** Your instructions **
Transcribe the listing below from its opening line up to and including the line that contains "- new work in"; reproduce nothing else.

** Given records **
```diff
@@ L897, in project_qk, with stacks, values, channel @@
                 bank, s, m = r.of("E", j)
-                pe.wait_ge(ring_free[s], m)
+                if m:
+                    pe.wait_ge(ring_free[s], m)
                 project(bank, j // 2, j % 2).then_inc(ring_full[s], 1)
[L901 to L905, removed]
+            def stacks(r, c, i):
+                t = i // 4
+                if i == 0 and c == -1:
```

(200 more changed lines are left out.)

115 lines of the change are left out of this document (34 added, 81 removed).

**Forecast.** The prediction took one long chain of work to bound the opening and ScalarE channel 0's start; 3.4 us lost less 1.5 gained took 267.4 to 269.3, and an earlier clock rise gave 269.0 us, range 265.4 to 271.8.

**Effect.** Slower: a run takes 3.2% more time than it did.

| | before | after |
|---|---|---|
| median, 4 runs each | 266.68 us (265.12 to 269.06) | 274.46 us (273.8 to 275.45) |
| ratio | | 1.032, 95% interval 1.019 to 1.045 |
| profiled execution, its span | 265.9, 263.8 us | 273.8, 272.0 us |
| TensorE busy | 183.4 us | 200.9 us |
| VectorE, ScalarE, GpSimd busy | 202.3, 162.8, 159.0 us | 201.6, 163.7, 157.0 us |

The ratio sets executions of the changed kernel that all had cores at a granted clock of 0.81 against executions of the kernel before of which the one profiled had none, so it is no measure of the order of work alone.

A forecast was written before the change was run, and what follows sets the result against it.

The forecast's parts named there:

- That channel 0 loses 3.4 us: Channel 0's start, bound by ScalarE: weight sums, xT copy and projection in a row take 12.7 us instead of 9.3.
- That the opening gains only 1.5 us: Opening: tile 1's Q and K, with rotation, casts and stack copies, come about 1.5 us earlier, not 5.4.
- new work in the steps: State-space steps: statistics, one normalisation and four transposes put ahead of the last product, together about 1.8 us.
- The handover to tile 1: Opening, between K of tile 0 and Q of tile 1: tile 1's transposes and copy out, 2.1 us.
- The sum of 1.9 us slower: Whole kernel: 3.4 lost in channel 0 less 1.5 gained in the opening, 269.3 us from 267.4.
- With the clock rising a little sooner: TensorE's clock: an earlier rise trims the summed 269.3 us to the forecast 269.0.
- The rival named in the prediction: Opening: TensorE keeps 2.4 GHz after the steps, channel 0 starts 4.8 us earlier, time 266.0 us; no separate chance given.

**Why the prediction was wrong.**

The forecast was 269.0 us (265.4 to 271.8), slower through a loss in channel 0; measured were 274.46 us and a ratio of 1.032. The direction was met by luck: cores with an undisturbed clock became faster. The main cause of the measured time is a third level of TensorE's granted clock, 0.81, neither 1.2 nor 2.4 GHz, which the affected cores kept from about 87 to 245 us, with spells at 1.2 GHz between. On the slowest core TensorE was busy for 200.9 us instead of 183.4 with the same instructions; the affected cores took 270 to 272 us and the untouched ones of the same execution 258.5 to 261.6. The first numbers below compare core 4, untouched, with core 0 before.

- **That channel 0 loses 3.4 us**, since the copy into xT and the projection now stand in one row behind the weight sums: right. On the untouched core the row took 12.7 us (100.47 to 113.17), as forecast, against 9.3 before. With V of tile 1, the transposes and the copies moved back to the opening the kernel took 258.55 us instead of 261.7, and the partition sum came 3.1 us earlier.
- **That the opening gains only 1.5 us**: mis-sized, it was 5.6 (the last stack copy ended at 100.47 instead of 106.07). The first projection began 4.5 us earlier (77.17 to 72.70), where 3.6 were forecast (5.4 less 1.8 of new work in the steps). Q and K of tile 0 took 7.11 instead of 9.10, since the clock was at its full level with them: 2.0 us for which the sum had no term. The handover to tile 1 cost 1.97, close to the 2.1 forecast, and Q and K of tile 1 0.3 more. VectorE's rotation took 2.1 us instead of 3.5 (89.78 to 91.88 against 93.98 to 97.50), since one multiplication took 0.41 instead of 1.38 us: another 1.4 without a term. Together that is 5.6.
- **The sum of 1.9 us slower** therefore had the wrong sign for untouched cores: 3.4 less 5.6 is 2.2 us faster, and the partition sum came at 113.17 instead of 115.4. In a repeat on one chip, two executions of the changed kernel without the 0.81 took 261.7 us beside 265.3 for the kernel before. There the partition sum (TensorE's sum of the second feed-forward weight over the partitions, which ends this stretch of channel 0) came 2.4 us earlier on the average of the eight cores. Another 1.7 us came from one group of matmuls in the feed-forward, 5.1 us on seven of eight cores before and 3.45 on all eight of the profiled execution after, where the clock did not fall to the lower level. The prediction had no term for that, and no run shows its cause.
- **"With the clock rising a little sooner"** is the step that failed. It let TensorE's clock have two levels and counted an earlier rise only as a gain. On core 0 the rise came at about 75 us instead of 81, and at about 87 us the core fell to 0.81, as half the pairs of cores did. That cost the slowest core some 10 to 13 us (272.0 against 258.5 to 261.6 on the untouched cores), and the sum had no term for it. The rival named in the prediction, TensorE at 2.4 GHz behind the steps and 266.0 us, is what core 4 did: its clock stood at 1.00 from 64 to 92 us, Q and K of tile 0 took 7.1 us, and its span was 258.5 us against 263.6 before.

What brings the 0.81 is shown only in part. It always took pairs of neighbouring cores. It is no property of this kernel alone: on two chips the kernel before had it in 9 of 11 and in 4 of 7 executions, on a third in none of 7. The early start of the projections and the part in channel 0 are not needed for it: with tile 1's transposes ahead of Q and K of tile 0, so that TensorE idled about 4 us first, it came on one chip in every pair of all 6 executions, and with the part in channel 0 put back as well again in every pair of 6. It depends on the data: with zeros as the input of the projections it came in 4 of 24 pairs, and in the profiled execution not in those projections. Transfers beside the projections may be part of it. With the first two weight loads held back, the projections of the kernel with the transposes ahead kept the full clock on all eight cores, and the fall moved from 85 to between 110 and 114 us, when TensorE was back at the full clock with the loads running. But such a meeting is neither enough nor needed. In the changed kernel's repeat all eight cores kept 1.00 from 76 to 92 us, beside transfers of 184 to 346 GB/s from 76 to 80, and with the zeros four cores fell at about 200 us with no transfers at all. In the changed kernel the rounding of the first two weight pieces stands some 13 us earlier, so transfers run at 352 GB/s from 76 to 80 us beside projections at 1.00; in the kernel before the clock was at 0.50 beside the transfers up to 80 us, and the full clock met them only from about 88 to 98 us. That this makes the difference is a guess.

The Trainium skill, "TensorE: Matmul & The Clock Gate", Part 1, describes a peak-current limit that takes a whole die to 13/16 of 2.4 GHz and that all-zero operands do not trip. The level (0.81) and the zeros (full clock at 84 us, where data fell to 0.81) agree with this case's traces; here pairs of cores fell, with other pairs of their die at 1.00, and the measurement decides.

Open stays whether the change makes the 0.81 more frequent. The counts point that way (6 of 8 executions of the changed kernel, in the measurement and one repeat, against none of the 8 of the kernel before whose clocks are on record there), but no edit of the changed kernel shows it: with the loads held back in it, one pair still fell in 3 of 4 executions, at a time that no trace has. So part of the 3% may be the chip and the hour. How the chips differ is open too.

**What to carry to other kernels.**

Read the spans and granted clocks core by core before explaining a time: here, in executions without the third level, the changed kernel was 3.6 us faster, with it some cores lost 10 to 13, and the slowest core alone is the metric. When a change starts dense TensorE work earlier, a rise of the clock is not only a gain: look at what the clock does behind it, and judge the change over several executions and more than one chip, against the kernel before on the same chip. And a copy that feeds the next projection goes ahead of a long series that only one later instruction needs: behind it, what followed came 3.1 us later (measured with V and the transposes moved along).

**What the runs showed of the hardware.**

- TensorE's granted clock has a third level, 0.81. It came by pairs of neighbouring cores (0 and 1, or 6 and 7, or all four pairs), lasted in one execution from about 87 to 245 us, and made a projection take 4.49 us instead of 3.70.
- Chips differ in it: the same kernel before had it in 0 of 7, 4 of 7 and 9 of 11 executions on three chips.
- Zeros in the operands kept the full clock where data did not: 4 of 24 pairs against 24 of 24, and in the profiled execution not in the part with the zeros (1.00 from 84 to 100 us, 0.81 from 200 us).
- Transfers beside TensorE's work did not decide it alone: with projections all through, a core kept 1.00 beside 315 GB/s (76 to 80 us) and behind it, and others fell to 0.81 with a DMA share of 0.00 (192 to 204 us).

** Written answer **
```diff
@@ L897, in project_qk, with stacks, values, channel @@
                 bank, s, m = r.of("E", j)
-                pe.wait_ge(ring_free[s], m)
+                if m:
+                    pe.wait_ge(ring_free[s], m)
                 project(bank, j // 2, j % 2).then_inc(ring_full[s], 1)
[L901 to L905, removed]
+            def stacks(r, c, i):
+                t = i // 4
+                if i == 0 and c == -1:
```

(200 more changed lines are left out.)

115 lines of the change are left out of this document (34 added, 81 removed).

**Forecast.** The prediction took one long chain of work to bound the opening and ScalarE channel 0's start; 3.4 us lost less 1.5 gained took 267.4 to 269.3, and an earlier clock rise gave 269.0 us, range 265.4 to 271.8.

**Effect.** Slower: a run takes 3.2% more time than it did.

| | before | after |
|---|---|---|
| median, 4 runs each | 266.68 us (265.12 to 269.06) | 274.46 us (273.8 to 275.45) |
| ratio | | 1.032, 95% interval 1.019 to 1.045 |
| profiled execution, its span | 265.9, 263.8 us | 273.8, 272.0 us |
| TensorE busy | 183.4 us | 200.9 us |
| VectorE, ScalarE, GpSimd busy | 202.3, 162.8, 159.0 us | 201.6, 163.7, 157.0 us |

The ratio sets executions of the changed kernel that all had cores at a granted clock of 0.81 against executions of the kernel before of which the one profiled had none, so it is no measure of the order of work alone.

A forecast was written before the change was run, and what follows sets the result against it.

The forecast's parts named there:

- That channel 0 loses 3.4 us: Channel 0's start, bound by ScalarE: weight sums, xT copy and projection in a row take 12.7 us instead of 9.3.
- That the opening gains only 1.5 us: Opening: tile 1's Q and K, with rotation, casts and stack copies, come about 1.5 us earlier, not 5.4.
- new work in the steps: State-space steps: statistics, one normalisation and four transposes put ahead of the last product, together about 1.8 us.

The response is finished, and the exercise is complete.